How Bush Allowed an Army of For-Profit Contractors to Invade the U.S.
Treasury

How is it done? How do you screw the taxpayer for millions, get away
with it and then ride off into the sunset with one middle finger
extended, the other wrapped around a chilled martini? Ask Earnest O.
Robbins -- he knows all about being a successful contractor in Iraq.

You start off as a well-connected bureaucrat: in this case, as an Air
Force civil engineer, a post from which Robbins was responsible for
overseeing 70,000 servicemen and contractors, with an annual budget of
$8 billion. You serve with distinction for thirty-four years, becoming
such a military all-star that the Air Force frequently sends you to
the Hill to testify before Congress -- until one day in the summer of
2003, when you retire to take a job as an executive for Parsons, a
private construction company looking to do work in Iraq.

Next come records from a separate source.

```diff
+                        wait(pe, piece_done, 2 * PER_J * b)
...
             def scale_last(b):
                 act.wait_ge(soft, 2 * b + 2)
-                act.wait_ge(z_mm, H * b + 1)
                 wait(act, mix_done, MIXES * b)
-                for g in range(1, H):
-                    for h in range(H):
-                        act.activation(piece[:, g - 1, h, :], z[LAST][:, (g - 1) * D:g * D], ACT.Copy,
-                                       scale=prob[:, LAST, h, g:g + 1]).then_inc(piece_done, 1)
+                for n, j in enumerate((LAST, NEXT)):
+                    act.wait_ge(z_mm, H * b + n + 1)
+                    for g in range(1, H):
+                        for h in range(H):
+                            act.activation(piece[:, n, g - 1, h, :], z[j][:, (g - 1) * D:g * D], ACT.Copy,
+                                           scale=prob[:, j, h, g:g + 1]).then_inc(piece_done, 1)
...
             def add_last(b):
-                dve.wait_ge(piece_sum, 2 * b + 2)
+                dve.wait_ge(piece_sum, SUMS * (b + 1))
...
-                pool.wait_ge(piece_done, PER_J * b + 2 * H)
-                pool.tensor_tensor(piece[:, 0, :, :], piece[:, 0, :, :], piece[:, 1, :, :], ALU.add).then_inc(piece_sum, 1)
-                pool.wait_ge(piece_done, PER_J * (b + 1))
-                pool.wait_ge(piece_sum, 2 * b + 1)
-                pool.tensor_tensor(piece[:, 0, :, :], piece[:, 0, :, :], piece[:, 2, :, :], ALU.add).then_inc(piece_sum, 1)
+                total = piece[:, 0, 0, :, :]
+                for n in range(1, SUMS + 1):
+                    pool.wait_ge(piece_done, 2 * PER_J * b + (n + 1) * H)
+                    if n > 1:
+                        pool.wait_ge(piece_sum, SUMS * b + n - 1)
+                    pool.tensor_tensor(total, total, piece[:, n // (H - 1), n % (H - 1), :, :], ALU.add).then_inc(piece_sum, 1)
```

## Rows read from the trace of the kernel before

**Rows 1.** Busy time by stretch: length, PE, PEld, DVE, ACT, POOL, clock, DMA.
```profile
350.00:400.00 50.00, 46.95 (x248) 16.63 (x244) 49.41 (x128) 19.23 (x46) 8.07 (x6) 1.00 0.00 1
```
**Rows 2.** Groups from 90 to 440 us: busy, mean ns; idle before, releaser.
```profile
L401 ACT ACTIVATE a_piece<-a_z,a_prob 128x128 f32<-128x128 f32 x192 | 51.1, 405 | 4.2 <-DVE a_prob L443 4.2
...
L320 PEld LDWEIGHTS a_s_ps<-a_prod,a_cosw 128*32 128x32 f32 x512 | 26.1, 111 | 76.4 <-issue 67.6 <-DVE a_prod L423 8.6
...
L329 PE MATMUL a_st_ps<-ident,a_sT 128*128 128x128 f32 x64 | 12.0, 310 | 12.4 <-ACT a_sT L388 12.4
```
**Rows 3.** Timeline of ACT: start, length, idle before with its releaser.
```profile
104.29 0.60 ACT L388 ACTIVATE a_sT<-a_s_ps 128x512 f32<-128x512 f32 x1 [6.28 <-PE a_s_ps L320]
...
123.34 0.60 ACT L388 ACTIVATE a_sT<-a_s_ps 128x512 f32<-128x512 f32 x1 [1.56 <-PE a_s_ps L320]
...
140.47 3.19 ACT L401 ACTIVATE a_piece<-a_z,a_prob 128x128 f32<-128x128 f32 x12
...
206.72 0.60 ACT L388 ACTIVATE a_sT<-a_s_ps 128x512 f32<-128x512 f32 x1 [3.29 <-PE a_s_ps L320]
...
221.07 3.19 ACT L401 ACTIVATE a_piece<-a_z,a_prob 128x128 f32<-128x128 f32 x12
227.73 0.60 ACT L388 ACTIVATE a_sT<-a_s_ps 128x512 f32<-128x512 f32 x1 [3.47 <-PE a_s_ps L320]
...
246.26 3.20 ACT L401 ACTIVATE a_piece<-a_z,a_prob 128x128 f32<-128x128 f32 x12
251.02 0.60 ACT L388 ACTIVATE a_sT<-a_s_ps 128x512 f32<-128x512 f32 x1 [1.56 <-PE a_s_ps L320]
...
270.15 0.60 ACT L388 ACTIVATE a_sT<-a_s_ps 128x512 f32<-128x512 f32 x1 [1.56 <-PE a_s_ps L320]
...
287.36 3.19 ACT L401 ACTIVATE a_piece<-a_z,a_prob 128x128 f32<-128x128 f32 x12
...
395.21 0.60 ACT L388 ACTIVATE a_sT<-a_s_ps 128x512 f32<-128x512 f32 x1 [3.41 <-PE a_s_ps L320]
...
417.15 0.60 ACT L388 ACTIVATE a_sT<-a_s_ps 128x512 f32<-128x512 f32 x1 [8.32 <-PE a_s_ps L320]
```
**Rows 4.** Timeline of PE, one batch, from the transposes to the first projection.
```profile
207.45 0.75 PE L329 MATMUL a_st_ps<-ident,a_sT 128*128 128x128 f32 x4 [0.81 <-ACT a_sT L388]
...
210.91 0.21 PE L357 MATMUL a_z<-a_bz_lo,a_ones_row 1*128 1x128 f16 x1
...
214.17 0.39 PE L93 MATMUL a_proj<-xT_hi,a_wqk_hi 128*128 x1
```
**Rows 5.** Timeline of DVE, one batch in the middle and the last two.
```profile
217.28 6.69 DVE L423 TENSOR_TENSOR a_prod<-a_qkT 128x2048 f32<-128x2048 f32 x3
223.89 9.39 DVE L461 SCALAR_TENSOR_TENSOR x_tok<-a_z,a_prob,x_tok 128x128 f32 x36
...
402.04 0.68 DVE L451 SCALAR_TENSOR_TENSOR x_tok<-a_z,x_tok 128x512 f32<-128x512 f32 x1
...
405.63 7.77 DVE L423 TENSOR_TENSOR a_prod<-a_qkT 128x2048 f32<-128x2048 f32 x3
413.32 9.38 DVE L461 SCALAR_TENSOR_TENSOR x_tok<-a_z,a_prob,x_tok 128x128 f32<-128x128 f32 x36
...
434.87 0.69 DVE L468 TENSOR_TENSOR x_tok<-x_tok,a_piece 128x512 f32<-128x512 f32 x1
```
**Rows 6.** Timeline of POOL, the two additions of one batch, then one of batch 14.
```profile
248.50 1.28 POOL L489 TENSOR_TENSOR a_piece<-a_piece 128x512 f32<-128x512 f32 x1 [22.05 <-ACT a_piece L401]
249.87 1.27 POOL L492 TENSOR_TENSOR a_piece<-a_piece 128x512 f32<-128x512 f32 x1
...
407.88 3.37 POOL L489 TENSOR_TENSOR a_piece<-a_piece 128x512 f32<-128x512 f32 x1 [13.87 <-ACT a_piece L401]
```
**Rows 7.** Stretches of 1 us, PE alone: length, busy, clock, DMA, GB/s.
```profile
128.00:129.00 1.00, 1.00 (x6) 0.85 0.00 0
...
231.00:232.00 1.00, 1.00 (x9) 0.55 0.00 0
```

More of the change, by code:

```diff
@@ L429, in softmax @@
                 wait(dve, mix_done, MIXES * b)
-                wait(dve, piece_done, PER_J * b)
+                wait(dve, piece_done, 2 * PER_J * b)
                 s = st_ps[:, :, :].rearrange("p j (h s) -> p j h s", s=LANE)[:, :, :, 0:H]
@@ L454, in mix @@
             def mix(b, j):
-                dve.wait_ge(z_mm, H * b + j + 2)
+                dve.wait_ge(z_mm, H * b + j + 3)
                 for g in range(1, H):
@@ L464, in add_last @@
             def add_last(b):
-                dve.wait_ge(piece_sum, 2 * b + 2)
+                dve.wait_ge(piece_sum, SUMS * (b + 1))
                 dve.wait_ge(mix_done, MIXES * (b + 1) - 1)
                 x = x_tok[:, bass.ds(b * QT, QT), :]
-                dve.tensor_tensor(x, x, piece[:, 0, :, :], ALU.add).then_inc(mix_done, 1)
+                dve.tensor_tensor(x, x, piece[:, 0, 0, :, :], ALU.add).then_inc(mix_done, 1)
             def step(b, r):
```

Now you can finally move out of your dull government housing on
Bolling Air Force Base and get your wife that dream home you've been
promising her all these years. The place on Park Street in Dunn
Loring, Virginia, looks pretty good -- four bedrooms, fireplace,
garage, 2,900 square feet, a nice starter home in a high-end
neighborhood full of spooks, think-tankers and ex-apparatchiks moved
on to the nest-egg phase of their faceless careers. On October 20th,
2003, you close the deal for $775,000 and start living that private-
sector good life.

A few months later, in March 2004, your company magically wins a
contract from the Coalition Provisional Authority in Iraq to design
and build the Baghdad Police College, a facility that's supposed to
house and train at least 4,000 police recruits. But two years and $72
million later, you deliver not a functioning police academy but one of
the great engineering cluster****s of all time, a practically useless
pile of rubble so badly constructed that its walls and ceilings are
literally caked in **** and ****, a result of subpar plumbing in the
upper floors.

You've done such a terrible job, in fact, that when auditors from the
Special Inspector General for Iraq Reconstruction visit the college in
the summer of 2006, their report sounds like something out of one of
the Saw movies: "We witnessed a light fixture so full of diluted urine
and feces that it would not operate," they write, adding that "the
urine was so pervasive that it had permanently stained the ceiling
tiles" and that "during our visit, a substance dripped from the
ceiling onto an assessment team member's shirt." The final report
helpfully includes a photo of a sloppy brown splotch on the
outstretched arm of the unlucky auditor.

When Congress gets wind of the fias*co, a few members on the House
Oversight Committee demand a hearing. To placate them, your company
decides to send you to the Hill -- after all, you're a former Air
Force major general who used to oversee this kind of contracting
operation for the government. So you take your twenty-minute ride in
from the suburbs, sit down before the learned gentlemen of the
committee and promptly get asked by an irritatingly eager Maryland
congressman named Chris Van Hollen how you managed to spend $72
million on a pile of ****.

You blink. **** if you know. "I have some conjecture, but that's all
it would be" is your deadpan answer.

The room twitters in amazement. It's hard not to applaud the balls of
a man who walks into Congress short $72 million in taxpayer money and
offers to guess where it all might have gone.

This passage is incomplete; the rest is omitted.